Quello di Agresti è un film che si può senz'altro definire "a misura di bambino": lo sguardo con il quale seguiamo la vicenda è quello sognante, a volte confuso ma energico e inguaribilmente fiducioso del piccolo protagonista. Il mondo degli adulti appare lontano, poco comprensibile e pieno di piccole meschinità, contrapposto alla realtà "pulita", ricca di speranza, di piccoli e grandi sogni di Valentin. Il tocco del regista è leggero, il tono, per gran parte del film, è da commedia, la regia si "nasconde" volutamente dietro le quinte di una narrazione che coinvolge in virtù della semplicità e dell'universalità dei temi trattati. La sceneggiatura si caratterizza principalmente per la sua freschezza, e delinea personaggi assolutamente credibili a cui lo spettatore non può fare a meno di affezionarsi. Colpisce l'empatia dimostrata da Valentin verso caratteri ugualmente toccati, feriti dalla solitudine: sua nonna, preda di ricordi che la tormentano, e che a sua volta si appoggia disperatamente al bambino; il pianista Rufo, solitario e malinconico, perso tra notti che sanno di alcool e sigarette, che stabilisce una sorta di affinità elettiva con il piccolo protagonista; Leticia, da subito colpita dall'intelligenza e dalla forza di Valentin, che finisce per affezionarsi al bambino anche al di là della sua relazione con il padre. Un'intrecciarsi di vicende dal quale Valentin esce meglio di tutti, proprio in virtù della sua capacità di reagire alle avversità, di mantenere i sogni anche quando la vita sembra fare di tutto per strapparglieli. E il film, in generale, sembra essere proprio un invito a recuperare lo sguardo semplice e lineare dell'infanzia, unito a quella capacità propria dei bambini di reagire con energia e fiducia anche alle situazioni più difficili.

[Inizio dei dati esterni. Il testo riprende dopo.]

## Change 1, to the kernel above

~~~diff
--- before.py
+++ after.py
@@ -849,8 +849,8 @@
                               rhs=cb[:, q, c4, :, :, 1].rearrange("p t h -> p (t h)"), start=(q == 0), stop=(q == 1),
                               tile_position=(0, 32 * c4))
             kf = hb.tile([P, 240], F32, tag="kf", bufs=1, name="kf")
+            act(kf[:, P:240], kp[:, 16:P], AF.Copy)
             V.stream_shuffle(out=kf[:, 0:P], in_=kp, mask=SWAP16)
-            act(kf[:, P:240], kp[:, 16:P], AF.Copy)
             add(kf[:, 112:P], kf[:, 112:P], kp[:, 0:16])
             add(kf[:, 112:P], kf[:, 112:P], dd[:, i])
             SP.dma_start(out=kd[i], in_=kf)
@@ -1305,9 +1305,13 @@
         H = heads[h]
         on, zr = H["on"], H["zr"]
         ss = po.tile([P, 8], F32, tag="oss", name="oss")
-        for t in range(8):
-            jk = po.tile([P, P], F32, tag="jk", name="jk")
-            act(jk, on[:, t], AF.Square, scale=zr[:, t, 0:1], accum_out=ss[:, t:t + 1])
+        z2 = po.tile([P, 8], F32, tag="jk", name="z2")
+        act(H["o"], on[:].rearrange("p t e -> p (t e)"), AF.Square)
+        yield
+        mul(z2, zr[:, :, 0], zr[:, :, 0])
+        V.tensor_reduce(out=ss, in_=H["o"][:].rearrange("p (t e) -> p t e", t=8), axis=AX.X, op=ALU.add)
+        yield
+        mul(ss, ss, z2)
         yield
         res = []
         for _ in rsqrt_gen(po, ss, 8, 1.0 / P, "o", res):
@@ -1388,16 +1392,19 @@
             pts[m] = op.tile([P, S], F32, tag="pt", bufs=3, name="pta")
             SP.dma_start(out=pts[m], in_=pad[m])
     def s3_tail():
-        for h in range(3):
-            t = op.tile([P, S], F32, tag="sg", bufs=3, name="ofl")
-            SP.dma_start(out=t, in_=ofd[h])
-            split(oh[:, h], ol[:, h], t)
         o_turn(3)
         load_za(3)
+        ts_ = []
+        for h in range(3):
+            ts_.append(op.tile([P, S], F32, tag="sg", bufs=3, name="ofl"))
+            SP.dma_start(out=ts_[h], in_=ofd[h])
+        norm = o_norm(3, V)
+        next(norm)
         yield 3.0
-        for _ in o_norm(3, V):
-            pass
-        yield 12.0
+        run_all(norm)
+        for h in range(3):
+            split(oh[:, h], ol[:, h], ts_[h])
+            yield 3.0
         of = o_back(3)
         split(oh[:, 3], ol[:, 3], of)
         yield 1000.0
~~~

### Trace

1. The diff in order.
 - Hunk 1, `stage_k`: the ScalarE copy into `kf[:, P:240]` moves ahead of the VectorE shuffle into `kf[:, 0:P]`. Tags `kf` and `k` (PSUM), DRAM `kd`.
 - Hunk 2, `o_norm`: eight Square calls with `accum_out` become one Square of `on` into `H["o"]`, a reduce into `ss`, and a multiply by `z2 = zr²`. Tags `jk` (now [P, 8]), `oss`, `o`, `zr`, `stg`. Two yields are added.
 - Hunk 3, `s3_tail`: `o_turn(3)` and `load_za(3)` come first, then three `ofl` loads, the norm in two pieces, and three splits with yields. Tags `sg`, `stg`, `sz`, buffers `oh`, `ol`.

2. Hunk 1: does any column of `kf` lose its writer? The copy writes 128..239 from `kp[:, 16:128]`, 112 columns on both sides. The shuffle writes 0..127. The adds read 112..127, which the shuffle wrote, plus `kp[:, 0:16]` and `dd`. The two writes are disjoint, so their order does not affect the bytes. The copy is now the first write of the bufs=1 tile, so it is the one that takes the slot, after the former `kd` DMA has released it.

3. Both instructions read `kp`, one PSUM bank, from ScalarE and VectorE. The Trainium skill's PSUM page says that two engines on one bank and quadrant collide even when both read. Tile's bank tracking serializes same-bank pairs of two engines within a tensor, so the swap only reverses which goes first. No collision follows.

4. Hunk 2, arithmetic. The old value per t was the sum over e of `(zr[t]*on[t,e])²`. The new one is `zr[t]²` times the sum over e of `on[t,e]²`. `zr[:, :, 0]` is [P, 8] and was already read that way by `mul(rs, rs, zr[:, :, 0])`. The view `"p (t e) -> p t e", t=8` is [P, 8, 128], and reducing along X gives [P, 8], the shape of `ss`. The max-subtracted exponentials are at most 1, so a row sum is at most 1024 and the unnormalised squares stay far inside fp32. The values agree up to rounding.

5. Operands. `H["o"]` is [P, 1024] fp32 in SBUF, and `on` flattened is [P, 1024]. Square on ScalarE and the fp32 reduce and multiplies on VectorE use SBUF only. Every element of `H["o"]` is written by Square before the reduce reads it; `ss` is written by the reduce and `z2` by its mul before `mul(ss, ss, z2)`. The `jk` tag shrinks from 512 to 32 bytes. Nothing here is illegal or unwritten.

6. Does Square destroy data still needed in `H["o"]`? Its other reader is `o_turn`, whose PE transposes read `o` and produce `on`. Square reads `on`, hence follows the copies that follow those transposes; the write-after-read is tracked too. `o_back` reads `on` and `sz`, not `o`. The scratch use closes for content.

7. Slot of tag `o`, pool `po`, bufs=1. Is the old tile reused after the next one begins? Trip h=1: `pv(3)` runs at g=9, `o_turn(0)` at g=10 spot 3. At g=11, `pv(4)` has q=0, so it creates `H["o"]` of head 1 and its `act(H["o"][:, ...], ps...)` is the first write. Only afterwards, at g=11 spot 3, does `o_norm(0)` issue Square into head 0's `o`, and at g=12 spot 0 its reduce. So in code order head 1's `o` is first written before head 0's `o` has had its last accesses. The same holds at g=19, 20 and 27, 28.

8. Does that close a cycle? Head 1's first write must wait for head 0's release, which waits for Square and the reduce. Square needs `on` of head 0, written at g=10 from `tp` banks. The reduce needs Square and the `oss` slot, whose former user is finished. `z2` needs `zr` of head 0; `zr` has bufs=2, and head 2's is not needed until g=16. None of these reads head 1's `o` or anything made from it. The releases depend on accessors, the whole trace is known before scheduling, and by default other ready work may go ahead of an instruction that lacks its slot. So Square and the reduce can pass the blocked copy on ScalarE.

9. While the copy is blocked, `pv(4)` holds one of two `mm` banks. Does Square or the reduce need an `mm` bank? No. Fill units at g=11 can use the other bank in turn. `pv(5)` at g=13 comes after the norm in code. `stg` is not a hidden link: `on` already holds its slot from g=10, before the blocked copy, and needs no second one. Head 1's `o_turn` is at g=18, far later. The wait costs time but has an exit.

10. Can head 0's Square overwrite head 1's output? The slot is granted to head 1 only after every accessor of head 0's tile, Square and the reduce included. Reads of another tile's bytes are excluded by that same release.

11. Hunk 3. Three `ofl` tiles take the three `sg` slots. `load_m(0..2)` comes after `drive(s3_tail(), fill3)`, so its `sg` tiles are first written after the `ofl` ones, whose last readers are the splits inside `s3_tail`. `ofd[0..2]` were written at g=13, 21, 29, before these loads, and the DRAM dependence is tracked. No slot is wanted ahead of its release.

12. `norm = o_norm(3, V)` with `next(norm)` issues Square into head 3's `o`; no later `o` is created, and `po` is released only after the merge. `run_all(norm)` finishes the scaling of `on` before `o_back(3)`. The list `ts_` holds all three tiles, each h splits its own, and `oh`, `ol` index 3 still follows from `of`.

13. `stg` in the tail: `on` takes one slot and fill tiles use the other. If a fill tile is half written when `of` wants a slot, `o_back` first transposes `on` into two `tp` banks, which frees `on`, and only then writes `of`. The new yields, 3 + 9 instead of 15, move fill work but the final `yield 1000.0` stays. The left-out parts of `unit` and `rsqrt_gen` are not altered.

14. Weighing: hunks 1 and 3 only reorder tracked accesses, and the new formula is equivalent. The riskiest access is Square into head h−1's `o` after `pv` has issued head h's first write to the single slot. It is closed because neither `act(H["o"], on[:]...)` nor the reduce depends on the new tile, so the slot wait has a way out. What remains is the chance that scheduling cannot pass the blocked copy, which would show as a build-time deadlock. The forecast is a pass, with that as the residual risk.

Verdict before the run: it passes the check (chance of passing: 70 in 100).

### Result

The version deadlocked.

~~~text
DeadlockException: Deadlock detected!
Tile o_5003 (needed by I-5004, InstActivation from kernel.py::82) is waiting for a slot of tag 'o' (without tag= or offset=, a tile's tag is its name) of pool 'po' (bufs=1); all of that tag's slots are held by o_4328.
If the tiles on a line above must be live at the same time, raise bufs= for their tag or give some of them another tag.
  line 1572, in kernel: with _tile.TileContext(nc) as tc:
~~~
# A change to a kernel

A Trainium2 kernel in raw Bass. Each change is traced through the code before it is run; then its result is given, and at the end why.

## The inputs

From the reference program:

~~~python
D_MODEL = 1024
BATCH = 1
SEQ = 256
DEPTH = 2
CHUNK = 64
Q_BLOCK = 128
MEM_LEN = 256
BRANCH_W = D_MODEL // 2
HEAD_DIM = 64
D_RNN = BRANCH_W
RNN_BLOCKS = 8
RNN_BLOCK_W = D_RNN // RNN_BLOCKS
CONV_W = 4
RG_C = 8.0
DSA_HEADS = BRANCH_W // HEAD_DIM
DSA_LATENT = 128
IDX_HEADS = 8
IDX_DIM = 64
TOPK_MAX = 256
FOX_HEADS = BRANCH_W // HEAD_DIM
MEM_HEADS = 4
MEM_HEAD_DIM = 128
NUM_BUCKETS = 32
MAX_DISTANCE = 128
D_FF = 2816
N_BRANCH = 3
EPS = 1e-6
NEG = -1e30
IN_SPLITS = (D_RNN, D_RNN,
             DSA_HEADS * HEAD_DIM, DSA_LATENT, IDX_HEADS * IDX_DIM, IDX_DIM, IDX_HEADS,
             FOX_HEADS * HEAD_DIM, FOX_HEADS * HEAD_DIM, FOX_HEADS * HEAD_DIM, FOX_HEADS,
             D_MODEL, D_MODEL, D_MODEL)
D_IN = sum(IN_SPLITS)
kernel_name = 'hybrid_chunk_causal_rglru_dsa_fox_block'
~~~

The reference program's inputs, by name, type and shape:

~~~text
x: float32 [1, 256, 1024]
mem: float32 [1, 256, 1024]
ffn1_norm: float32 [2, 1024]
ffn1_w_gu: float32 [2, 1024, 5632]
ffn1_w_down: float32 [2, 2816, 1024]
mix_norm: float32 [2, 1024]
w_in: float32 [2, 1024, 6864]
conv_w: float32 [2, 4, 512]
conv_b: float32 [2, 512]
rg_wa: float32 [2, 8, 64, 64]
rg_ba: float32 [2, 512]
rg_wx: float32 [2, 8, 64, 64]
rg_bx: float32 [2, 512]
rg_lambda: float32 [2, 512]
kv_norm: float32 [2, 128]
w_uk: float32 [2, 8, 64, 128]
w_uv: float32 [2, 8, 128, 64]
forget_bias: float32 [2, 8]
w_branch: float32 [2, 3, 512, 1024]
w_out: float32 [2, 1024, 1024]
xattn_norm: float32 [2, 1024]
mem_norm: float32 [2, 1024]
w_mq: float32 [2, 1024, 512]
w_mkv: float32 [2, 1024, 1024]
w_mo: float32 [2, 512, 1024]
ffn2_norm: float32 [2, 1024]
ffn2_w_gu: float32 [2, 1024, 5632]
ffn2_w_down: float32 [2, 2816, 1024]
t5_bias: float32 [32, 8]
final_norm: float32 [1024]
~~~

E' da sottolineare anche che, pur in un film sostanzialmente incentrato sulla sfera privata di un gruppo di persone, non mancano riferimenti all'attualità del periodo, che comunque aiutano a comprendere lo "sfondo" in cui la vicenda si svolge: è da ricordare a questo proposito la sequenza (ispirata ad un episodio reale, ha svelato il regista) della messa in cui il prete cita la figura di Ernesto "Che" Guevara, e la costante presenza di un antisemitismo strisciante, inculcato al giovane protagonista da suo padre, e da cui egli solo alla fine riuscirà a liberarsi.
Gli attori riescono a tratteggiare i personaggi loro affidati in modo eccellente: al giovane Rodrigo Noya, espressivo e pressoché perfetto nel ruolo di Valentin, si affiancano una Carmen Maura credibile e malinconica, a cui la differenza di età con il suo personaggio non ha nuociuto minimamente, e lo stesso regista, efficace e sgradevole come richiesto dal copione, nel ruolo del padre di Valentin (che è poi in realtà il ruolo di suo padre, confesserà Agresti: una parte che a suo dire non è stato piacevole interpretare).

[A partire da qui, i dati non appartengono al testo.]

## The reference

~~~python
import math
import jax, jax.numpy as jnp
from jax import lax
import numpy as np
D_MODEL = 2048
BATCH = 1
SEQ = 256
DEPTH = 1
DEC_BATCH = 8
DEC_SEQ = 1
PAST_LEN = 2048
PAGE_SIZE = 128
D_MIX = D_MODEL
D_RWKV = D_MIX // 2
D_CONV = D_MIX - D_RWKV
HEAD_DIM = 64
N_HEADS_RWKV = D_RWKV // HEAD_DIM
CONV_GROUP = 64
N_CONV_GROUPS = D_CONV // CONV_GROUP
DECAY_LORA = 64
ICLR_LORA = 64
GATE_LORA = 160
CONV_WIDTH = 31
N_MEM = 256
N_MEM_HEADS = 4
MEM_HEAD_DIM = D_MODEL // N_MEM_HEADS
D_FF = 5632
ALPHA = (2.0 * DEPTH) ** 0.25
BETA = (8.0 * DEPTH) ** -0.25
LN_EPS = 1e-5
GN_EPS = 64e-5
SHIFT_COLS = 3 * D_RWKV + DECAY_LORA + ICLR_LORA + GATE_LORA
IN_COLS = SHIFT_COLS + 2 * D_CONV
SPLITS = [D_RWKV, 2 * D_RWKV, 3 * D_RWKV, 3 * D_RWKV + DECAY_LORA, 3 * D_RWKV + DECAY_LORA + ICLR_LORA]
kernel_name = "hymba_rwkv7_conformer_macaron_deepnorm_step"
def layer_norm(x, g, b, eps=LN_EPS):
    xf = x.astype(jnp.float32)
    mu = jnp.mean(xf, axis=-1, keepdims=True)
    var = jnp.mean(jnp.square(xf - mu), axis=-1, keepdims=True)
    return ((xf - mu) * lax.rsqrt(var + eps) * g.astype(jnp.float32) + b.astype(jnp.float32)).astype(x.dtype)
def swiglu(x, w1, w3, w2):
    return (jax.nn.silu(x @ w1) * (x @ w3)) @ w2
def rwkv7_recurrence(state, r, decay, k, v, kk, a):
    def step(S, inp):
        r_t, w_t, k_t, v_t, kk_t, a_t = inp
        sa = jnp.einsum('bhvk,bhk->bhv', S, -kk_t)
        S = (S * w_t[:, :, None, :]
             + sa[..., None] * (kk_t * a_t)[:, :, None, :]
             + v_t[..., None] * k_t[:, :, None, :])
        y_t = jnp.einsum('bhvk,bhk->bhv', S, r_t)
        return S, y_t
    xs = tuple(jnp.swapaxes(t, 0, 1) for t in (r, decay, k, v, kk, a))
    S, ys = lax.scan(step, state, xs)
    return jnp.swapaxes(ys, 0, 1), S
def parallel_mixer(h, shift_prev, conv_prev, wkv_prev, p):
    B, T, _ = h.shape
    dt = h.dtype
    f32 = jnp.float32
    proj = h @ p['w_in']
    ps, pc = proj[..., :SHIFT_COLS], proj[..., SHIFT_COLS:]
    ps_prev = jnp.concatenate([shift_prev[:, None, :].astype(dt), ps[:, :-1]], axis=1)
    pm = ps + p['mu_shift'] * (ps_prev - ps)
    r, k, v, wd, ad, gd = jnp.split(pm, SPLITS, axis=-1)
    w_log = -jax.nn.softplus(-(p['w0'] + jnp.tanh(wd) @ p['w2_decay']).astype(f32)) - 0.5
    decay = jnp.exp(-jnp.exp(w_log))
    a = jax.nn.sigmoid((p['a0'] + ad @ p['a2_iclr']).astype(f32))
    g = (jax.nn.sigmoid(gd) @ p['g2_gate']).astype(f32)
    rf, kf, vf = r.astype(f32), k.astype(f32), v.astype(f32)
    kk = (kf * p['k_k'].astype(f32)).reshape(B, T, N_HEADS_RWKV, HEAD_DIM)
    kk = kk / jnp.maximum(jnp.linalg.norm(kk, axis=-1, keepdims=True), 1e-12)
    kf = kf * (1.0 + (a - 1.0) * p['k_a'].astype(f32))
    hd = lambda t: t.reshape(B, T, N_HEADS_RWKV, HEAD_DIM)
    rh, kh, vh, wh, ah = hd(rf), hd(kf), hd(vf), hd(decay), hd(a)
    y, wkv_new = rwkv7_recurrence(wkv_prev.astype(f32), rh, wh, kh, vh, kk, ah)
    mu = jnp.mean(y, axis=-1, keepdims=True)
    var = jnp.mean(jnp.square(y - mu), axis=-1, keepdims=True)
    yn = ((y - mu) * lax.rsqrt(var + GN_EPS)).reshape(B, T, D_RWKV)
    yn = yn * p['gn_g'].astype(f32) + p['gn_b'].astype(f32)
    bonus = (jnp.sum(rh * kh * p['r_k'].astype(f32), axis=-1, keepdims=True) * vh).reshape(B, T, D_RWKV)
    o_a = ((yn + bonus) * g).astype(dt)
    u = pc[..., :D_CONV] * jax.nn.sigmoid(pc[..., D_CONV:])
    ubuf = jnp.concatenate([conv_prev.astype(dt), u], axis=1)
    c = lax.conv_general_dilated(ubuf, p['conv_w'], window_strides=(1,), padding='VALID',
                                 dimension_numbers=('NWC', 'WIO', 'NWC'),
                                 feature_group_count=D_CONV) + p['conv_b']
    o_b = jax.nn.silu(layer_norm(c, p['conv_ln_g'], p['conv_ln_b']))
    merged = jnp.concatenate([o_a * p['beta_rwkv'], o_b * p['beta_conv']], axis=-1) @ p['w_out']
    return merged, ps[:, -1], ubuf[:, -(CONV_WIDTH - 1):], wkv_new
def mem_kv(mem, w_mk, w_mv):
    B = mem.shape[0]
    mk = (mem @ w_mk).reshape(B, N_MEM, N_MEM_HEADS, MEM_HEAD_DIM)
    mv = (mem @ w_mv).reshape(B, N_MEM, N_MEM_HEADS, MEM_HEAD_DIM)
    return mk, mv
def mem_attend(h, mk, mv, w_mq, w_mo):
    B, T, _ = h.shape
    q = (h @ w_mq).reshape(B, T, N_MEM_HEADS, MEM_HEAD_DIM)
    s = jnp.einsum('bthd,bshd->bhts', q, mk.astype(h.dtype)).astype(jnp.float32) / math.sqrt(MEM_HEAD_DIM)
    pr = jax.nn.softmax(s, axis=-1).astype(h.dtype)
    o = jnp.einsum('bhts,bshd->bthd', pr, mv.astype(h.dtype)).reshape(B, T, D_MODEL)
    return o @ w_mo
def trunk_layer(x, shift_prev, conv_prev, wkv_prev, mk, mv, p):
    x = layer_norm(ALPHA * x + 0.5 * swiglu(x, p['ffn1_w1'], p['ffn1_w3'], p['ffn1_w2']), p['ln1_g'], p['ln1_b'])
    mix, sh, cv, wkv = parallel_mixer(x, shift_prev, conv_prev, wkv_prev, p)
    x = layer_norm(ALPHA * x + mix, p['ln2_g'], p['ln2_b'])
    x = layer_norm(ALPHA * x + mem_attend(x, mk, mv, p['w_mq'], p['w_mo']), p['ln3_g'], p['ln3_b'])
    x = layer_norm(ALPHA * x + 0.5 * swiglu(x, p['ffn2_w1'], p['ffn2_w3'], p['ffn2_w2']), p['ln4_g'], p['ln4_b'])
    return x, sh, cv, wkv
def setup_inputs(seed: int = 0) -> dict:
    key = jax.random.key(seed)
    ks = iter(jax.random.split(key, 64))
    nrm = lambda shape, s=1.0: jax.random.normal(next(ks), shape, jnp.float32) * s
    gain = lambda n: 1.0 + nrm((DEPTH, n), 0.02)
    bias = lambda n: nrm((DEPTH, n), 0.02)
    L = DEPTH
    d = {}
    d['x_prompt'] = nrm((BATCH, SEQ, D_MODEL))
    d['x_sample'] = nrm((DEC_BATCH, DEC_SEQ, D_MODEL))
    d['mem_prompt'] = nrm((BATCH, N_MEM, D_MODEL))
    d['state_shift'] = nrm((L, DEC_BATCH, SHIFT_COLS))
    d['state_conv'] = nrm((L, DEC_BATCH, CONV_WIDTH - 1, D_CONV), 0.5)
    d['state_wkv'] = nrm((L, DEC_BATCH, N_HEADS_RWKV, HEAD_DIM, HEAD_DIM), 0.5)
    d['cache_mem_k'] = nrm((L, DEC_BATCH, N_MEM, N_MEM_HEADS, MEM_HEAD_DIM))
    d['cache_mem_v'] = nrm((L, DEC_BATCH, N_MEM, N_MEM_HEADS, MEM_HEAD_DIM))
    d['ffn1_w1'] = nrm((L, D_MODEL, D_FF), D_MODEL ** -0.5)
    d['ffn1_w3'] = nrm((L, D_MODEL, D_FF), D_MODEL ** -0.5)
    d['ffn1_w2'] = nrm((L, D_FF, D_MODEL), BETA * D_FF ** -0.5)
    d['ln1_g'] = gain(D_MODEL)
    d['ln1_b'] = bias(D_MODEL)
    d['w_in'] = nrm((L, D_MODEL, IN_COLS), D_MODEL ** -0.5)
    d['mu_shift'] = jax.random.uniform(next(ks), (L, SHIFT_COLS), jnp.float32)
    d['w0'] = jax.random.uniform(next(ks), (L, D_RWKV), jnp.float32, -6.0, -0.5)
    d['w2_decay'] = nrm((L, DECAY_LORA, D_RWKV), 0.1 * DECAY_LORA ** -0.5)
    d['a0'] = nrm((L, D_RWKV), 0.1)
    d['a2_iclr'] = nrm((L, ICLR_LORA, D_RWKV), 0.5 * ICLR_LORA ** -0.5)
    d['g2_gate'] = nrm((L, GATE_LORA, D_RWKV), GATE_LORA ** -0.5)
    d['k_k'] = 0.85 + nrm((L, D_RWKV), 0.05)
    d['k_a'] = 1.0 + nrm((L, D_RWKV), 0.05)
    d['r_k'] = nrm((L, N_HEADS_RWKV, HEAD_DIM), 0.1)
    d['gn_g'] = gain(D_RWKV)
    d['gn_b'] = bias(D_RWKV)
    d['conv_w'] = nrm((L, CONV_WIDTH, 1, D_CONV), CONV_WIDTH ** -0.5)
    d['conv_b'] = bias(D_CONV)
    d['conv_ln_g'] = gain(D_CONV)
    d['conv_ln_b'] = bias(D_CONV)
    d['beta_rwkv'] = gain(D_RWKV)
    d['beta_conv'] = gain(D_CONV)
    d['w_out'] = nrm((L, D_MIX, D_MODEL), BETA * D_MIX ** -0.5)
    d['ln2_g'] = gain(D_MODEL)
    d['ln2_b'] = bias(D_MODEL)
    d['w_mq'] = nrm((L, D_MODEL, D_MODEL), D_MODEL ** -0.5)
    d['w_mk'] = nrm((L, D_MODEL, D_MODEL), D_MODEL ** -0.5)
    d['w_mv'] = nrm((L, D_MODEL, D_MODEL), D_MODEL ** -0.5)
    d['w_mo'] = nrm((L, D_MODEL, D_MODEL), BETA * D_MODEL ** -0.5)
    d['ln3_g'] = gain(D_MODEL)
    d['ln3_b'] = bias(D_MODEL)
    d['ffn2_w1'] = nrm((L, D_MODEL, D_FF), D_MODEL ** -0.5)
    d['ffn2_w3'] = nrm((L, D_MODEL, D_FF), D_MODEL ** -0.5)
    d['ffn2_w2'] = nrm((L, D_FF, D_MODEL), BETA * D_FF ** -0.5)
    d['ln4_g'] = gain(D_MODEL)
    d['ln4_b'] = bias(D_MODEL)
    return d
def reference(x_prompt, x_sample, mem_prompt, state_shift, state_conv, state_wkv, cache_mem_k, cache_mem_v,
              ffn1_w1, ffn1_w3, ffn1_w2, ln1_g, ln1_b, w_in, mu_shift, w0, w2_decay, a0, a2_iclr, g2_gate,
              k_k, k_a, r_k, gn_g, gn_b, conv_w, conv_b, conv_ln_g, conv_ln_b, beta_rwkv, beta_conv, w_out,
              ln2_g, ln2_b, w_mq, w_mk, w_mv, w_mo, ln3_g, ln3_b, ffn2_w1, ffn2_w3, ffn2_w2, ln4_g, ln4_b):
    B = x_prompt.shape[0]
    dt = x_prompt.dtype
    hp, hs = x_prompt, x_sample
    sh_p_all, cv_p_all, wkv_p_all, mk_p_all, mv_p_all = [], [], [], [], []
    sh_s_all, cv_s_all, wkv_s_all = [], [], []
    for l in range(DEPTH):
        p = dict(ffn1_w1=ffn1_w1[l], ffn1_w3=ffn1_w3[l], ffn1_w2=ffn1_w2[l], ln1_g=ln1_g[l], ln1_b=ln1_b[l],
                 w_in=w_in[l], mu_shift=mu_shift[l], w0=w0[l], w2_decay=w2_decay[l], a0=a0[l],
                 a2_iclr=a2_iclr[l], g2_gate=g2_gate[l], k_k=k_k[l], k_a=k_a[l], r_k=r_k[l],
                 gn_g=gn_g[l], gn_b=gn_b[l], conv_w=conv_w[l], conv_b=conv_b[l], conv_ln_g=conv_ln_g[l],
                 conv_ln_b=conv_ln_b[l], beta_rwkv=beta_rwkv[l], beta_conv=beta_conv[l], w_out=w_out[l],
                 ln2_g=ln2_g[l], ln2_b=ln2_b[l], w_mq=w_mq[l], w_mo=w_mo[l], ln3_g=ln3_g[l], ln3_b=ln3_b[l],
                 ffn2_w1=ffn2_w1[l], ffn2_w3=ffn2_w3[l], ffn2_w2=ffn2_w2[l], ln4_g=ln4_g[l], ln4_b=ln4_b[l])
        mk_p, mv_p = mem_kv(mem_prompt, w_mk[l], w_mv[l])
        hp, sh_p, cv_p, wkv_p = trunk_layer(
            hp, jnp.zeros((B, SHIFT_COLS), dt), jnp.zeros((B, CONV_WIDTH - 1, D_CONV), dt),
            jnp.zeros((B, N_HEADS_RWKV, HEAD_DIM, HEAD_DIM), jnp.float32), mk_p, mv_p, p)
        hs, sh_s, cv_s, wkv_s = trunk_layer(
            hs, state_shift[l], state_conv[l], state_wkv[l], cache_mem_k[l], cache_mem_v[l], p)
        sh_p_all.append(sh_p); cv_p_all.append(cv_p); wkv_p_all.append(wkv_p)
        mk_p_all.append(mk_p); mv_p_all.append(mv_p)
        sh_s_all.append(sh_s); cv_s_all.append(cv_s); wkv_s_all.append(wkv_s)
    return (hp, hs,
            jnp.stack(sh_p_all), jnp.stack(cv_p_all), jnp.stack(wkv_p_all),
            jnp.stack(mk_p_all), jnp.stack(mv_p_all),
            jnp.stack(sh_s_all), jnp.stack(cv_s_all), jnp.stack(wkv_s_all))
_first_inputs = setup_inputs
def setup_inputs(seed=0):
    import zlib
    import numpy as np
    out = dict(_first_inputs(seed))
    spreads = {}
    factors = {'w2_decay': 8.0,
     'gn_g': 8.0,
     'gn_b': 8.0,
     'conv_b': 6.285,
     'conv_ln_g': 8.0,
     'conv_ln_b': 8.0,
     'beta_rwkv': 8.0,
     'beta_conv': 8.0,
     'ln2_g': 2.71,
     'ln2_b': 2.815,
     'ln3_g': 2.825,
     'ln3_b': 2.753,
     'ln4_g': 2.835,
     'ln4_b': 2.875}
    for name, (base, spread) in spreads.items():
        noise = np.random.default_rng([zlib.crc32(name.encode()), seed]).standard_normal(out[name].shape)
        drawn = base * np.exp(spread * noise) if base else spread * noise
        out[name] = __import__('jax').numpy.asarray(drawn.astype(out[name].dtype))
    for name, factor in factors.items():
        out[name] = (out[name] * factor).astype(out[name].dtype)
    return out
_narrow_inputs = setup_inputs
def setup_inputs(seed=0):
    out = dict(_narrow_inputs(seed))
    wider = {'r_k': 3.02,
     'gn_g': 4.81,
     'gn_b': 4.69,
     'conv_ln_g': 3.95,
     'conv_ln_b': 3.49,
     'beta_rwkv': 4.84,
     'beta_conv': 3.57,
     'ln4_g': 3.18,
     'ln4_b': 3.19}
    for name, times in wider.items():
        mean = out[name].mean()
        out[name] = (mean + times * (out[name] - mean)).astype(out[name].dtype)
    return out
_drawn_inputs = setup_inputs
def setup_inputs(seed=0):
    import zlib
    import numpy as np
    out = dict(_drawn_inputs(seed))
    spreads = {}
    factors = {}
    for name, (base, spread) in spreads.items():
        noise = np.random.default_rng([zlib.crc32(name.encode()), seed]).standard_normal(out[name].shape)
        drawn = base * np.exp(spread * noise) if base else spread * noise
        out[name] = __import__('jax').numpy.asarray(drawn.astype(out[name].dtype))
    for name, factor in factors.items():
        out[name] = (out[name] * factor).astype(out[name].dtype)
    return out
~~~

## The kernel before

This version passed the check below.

"Meglio tardi che mai", viene da pensare guardando la data di produzione di questo film (2002), e considerando che si tratta di una pellicola di assoluto valore, un piccolo gioiello che non ha nulla da invidiare alle uscite più blasonate, soprattutto provenienti da oltreoceano, in una stagione che comunque, finora, si è caratterizzata per un livello qualitativo decisamente alto. Cinema che riscopre la sua funzione di narrazione di storie, e che fa della semplicità, unita all'onestà, il mezzo per veicolare emozioni autentiche, che non hanno bisogno di enfasi o artifici per giungere dritte al cuore di chi guarda.